Bright Future - Still marginally present in the global plastic production, bioplastics are nevertheless experiencing a rapid growth. Among them, polylactide (PLA) is predicted to have a bright future as new production units are being built worldwide. This increased availability will however bring the focus on end-of-life options. Chemical recycling is adding to the current possibilities: it is a thermal depolymerization of PLA waste from which a highly purified lactic fraction is recovered and reused in a cradle-to-cradle cycle.

Technical Background

Chemical recycling is a closed loop where the used PLA is recovered and recycled back into its original form, lactic acid. Lactic acid is a chiral molecule and has two optical isomers. One is known as L(+) lactic acid and the other, its mirror image, is D(-) Lactic. L(+) Lactic acid is the biologically important isomer.
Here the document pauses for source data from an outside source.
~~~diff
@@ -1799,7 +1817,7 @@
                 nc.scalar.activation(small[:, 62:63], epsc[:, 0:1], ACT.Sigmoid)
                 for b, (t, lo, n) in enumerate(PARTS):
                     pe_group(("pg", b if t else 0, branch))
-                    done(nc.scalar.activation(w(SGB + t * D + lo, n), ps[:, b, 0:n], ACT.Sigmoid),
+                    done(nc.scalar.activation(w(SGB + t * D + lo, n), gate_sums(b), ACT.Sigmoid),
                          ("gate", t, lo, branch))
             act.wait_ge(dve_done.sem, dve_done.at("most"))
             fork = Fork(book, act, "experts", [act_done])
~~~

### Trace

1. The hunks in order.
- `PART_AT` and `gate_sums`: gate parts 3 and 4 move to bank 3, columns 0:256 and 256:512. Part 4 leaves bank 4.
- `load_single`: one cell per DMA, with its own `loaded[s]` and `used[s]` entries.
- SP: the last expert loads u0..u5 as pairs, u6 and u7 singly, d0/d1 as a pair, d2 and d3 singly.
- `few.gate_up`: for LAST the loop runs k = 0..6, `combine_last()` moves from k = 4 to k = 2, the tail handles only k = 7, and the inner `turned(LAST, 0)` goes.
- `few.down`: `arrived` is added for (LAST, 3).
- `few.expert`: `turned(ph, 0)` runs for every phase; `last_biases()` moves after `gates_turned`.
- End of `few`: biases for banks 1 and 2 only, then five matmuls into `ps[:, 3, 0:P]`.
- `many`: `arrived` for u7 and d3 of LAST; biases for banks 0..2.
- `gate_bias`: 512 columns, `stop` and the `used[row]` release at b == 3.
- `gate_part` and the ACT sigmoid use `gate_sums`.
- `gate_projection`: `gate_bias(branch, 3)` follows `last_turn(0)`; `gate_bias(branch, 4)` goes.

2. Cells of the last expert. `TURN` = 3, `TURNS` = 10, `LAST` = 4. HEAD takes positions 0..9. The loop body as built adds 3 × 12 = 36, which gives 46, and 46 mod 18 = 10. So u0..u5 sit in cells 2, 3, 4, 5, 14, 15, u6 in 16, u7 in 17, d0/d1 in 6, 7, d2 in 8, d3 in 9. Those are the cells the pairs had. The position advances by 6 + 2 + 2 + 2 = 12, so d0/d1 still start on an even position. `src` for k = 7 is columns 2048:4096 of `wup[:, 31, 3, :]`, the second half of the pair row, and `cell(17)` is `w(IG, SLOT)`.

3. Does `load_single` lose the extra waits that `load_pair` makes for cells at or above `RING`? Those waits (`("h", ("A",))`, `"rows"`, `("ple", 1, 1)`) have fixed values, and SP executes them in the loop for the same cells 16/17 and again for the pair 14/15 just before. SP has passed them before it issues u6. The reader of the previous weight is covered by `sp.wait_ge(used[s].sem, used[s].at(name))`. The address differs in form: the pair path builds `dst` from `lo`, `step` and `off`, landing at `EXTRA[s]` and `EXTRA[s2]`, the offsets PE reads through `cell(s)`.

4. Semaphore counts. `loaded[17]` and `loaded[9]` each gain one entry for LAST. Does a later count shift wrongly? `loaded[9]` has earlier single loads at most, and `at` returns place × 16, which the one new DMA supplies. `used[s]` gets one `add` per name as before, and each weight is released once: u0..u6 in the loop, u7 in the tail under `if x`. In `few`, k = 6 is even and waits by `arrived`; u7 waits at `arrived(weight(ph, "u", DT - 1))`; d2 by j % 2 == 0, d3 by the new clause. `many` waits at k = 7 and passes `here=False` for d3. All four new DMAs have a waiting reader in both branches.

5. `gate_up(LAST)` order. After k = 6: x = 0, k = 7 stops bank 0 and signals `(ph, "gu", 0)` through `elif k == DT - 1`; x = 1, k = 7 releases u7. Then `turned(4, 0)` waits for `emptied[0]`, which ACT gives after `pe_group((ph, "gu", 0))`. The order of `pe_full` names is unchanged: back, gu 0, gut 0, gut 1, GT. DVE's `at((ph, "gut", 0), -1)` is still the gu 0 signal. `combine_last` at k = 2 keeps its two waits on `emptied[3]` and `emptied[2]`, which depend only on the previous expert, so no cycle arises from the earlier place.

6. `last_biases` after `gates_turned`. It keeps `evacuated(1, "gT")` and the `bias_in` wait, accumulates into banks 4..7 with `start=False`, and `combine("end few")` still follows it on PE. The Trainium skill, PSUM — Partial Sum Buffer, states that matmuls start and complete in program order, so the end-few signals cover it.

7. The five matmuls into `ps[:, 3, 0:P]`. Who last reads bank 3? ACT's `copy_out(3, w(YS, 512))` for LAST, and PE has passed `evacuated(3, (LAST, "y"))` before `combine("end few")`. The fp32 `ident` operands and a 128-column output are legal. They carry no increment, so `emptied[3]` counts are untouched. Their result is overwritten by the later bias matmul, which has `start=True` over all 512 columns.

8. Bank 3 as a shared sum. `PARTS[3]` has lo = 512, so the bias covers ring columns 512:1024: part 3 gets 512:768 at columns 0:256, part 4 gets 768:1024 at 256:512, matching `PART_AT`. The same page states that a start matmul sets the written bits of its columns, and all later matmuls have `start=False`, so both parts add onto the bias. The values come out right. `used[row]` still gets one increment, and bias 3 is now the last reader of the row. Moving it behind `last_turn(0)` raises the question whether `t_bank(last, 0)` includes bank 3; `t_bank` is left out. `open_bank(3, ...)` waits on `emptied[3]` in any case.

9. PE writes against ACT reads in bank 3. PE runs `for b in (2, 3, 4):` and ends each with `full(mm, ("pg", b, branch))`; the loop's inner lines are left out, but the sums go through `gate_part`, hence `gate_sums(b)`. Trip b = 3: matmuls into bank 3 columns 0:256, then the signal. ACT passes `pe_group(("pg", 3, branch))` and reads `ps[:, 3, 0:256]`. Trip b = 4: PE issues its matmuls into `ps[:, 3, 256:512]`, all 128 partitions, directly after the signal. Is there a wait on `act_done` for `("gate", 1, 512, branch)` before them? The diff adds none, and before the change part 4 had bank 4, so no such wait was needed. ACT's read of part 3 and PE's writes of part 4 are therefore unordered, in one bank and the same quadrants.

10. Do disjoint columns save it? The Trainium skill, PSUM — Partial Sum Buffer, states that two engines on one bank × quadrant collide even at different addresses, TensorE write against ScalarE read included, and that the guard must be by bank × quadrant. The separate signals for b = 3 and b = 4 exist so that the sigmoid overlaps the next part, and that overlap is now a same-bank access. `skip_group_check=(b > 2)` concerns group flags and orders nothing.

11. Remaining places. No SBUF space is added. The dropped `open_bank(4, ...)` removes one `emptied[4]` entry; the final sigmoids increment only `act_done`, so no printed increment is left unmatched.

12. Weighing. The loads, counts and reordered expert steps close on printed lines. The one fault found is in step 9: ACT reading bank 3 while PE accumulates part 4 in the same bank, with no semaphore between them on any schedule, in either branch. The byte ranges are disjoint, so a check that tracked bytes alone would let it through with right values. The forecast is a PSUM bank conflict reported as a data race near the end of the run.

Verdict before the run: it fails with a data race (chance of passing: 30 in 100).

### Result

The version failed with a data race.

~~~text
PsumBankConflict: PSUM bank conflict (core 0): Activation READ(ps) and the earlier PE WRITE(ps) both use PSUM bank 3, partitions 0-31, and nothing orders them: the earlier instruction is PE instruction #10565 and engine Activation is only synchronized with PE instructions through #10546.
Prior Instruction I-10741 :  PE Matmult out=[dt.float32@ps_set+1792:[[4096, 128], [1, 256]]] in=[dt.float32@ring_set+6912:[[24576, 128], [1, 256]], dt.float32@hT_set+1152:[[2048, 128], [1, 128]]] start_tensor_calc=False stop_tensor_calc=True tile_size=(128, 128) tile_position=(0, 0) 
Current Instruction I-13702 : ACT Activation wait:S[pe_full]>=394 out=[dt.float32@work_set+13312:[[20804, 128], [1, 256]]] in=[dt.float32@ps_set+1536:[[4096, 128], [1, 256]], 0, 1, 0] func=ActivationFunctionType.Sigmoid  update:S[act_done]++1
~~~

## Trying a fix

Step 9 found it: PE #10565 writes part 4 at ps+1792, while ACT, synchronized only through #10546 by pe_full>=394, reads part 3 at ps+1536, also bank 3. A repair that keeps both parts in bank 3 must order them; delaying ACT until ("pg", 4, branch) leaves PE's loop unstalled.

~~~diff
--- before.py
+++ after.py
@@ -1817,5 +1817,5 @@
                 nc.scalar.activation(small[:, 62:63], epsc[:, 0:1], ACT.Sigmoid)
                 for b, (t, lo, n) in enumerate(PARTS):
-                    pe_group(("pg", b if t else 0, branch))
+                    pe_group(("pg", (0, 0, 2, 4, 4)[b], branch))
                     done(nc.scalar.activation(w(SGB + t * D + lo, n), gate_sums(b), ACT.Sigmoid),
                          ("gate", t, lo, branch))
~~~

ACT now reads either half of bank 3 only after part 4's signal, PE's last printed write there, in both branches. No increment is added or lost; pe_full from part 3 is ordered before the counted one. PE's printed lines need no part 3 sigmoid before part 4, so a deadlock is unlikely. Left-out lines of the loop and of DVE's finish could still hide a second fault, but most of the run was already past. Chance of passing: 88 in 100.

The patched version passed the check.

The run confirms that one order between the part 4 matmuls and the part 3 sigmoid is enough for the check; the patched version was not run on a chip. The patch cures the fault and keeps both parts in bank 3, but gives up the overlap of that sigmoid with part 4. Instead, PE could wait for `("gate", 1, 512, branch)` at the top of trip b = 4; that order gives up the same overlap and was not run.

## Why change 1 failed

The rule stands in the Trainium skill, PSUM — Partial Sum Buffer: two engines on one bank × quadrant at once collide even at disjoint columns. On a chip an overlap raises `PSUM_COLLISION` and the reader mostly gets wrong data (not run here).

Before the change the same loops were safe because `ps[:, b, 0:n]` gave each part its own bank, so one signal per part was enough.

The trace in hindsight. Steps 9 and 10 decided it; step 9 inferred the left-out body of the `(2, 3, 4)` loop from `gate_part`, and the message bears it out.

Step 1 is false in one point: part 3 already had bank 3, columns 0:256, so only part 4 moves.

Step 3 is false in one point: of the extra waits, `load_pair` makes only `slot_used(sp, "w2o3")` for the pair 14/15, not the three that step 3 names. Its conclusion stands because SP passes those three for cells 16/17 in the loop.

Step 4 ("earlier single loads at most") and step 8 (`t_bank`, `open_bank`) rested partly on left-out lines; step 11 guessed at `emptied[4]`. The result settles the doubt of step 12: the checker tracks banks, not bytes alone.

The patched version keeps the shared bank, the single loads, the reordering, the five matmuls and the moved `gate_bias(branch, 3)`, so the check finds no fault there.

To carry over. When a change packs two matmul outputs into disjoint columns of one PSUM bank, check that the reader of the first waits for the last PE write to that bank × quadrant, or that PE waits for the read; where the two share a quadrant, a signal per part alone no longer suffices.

During the polymerization and the production of the original product, the treatment generates a racemization of the lactic acid. If PLA is mainly made of L(+) lactic acid, only a small quantity of D(-) lactic will remain in the final product. Generally speaking, the isomeric fraction of the incoming PLA waste will be found in similar proportions in the resulting lactic acid. Galactic has developed a process in order to reach a high L polymer grade of lactic acid, suitable for the manufacturing of virgin PLA grades. It is therefore impossible to make a distinction between an end product made from virgin lactic acid and another one obtained from recycled source, hence the "cradle-to-cradle" claim (no downcycling). Furthermore, the recycled lactic acid may also be used in a wide range of other industrial applications such as solvents and detergents.

Practical Aspects

Concretely, PLA waste comes in all kinds of shapes and sizes: Size reduction is usually the first mechanical conversion needed to guarantee that input streams are rather homogeneous. The recycling process is designed to be as flexible as possible, allowing the broadest range of PLA waste to be recycled. In almost all cases, physical impurities, additives, colors and other possible contaminants are effectively chemically separated from the useful material to be converted.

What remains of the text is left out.